### SOURCE DATA
· · · · · · ·

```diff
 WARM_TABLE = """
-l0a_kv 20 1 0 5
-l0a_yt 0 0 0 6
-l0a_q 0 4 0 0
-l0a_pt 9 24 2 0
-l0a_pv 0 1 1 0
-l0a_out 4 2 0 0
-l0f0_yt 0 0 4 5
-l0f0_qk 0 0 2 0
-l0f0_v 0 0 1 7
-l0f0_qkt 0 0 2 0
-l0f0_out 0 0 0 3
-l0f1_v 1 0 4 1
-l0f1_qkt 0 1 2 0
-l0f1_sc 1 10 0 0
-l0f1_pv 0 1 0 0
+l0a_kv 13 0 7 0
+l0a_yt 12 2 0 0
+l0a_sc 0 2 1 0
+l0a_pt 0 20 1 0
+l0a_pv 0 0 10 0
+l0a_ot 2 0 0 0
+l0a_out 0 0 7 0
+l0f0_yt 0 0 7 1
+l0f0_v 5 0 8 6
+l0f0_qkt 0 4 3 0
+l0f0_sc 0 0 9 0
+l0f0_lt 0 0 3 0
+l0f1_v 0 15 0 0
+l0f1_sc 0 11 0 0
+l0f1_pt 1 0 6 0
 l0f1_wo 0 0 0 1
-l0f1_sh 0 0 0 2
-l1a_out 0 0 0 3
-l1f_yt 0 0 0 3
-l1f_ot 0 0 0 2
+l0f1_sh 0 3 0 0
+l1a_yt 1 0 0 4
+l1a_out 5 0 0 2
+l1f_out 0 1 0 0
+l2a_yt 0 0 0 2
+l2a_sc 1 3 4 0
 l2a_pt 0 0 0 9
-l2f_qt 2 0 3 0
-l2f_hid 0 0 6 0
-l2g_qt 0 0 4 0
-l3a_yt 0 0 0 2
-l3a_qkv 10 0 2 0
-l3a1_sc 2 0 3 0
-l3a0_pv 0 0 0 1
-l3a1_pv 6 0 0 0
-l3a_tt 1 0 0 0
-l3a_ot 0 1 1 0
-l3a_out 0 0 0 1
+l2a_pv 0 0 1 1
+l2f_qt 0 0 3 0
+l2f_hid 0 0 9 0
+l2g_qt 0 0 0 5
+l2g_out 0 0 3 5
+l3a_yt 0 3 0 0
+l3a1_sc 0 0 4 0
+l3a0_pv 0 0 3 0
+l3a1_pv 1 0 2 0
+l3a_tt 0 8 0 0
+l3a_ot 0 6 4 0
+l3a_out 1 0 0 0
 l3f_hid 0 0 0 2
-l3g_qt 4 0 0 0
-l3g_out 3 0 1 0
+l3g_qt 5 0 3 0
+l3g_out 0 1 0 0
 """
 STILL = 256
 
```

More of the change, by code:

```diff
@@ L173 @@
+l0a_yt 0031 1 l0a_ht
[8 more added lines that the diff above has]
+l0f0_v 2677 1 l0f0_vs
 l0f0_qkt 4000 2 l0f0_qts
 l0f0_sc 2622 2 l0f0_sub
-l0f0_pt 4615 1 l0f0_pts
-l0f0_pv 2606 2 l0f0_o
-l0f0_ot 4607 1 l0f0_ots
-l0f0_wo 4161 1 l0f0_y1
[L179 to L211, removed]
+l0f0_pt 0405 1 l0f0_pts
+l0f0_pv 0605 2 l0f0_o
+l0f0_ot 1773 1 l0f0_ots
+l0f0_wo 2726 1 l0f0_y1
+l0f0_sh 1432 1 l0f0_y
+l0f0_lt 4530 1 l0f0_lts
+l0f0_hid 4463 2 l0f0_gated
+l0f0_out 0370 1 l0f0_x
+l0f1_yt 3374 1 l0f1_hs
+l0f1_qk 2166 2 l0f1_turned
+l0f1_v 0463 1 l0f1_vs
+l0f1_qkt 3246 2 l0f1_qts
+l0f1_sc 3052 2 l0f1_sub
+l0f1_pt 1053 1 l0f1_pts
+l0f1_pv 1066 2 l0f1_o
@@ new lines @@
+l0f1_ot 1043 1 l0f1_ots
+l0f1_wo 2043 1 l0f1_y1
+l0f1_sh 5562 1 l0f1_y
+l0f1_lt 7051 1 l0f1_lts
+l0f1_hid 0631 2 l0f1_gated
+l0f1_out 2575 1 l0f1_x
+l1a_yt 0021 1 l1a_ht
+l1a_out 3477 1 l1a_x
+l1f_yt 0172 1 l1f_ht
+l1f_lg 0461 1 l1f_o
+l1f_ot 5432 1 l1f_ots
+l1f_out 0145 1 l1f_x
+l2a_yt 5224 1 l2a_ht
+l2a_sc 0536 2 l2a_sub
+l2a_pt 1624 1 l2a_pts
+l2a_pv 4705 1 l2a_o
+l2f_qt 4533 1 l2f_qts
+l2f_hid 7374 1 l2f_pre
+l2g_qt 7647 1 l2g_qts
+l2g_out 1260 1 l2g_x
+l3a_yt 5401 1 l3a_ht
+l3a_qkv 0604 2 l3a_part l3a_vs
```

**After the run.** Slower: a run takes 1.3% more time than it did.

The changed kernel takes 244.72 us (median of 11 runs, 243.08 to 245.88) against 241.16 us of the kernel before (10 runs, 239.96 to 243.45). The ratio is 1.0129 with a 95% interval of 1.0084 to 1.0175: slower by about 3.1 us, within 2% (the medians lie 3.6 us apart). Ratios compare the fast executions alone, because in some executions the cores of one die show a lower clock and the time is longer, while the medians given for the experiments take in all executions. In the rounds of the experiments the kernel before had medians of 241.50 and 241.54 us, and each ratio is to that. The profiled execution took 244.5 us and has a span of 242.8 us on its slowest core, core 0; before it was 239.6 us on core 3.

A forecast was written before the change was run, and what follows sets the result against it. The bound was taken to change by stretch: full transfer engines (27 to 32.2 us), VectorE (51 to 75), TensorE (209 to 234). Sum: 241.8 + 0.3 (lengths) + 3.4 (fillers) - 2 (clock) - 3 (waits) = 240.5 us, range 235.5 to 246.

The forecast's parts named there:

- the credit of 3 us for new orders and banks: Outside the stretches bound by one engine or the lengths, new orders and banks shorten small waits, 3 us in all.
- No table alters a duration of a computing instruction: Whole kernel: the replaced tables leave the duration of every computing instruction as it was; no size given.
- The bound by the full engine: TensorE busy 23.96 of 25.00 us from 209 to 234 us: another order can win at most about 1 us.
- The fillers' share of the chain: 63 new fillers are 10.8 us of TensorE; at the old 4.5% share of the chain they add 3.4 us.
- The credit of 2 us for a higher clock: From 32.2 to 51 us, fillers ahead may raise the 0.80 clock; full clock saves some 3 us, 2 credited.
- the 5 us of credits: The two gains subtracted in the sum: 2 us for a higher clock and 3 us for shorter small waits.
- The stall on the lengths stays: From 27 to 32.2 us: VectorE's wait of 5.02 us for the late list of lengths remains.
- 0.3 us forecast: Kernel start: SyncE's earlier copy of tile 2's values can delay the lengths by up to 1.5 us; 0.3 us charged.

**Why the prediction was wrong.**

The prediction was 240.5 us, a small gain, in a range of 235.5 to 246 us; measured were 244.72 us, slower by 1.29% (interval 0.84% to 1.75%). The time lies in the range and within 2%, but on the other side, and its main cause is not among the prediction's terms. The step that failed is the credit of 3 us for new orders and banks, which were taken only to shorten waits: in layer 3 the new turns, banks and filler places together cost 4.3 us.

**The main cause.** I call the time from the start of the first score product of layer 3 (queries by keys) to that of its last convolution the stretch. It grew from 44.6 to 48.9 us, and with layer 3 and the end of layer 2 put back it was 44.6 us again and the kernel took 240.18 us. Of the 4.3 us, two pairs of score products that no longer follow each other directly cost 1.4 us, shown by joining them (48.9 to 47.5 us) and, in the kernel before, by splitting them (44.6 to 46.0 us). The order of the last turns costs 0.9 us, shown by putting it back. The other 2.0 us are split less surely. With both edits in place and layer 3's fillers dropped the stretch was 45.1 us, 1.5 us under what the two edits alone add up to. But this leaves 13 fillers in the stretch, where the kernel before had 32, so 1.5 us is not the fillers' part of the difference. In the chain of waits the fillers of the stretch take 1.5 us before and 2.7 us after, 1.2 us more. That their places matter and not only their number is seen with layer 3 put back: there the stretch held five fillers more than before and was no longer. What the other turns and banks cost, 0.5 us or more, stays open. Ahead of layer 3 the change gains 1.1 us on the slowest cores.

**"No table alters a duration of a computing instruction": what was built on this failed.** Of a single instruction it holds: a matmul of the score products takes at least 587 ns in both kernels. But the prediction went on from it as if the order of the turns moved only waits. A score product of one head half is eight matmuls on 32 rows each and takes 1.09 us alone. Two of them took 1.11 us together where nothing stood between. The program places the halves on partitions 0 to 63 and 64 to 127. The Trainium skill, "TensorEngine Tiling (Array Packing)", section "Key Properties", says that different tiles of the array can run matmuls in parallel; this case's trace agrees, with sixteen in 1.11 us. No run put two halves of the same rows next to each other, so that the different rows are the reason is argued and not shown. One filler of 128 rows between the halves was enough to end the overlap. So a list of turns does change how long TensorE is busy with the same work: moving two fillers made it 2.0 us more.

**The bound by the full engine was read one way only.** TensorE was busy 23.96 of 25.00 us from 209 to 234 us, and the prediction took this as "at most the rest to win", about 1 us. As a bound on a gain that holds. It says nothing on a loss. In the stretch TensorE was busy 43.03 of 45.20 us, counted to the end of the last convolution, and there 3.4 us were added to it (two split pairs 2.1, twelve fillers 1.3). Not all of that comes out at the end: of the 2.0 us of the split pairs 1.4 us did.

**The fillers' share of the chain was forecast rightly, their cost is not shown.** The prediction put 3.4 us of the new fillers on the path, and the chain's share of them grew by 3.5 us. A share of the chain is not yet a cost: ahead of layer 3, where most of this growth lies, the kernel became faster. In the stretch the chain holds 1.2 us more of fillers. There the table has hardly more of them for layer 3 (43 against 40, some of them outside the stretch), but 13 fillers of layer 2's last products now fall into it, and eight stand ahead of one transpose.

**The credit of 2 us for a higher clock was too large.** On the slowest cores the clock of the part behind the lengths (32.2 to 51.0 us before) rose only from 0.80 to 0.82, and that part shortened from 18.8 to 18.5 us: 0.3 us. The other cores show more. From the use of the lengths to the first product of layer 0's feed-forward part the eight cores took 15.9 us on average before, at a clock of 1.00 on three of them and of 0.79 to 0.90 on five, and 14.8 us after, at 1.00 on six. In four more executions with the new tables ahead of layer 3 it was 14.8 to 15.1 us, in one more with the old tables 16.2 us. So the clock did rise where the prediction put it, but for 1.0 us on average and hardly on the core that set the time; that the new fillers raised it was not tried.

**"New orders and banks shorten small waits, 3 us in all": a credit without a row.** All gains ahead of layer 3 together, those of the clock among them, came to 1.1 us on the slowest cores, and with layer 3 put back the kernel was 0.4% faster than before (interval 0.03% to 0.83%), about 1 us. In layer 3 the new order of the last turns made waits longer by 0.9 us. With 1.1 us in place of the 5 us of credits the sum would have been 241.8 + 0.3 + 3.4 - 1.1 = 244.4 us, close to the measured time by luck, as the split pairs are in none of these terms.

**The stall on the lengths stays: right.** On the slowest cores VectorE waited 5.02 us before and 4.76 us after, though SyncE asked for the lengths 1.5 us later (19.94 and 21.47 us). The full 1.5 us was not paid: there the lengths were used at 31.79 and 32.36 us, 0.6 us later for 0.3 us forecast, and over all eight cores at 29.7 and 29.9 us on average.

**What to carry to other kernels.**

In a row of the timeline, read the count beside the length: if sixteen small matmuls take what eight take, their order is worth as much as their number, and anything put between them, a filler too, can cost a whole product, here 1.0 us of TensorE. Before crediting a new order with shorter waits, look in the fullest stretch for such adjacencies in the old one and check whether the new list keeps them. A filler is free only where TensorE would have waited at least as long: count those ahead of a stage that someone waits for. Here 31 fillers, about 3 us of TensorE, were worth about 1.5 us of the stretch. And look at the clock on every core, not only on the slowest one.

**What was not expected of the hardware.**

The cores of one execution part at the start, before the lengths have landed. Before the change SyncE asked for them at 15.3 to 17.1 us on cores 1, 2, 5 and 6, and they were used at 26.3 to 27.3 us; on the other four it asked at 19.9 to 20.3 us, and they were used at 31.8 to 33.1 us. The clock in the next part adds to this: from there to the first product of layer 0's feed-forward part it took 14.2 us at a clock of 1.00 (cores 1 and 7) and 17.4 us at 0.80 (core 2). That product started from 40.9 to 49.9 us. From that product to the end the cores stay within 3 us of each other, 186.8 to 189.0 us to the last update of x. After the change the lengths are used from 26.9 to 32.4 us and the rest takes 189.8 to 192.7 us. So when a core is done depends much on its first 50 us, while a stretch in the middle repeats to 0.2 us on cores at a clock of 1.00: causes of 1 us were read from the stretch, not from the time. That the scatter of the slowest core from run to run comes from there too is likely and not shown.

· · · · · · ·

### ASSIGNMENT
If a line in the entries contains the word "used", copy that line out.

### REPLY TO THE EXERCISE
**The stall on the lengths stays: right.** On the slowest cores VectorE waited 5.02 us before and 4.76 us after, though SyncE asked for the lengths 1.5 us later (19.94 and 21.47 us). The full 1.5 us was not paid: there the lengths were used at 31.79 and 32.36 us, 0.6 us later for 0.3 us forecast, and over all eight cores at 29.7 and 29.9 us on average.
The cores of one execution part at the start, before the lengths have landed. Before the change SyncE asked for them at 15.3 to 17.1 us on cores 1, 2, 5 and 6, and they were used at 26.3 to 27.3 us; on the other four it asked at 19.9 to 20.3 us, and they were used at 31.8 to 33.1 us. The clock in the next part adds to this: from there to the first product of layer 0's feed-forward part it took 14.2 us at a clock of 1.00 (cores 1 and 7) and 17.4 us at 0.80 (core 2). That product started from 40.9 to 49.9 us. From that product to the end the cores stay within 3 us of each other, 186.8 to 189.0 us to the last update of x. After the change the lengths are used from 26.9 to 32.4 us and the rest takes 189.8 to 192.7 us. So when a core is done depends much on its first 50 us, while a stretch in the middle repeats to 0.2 us on cores at a clock of 1.00: causes of 1 us were read from the stretch, not from the time. That the scatter of the slowest core from run to run comes from there too is likely and not shown.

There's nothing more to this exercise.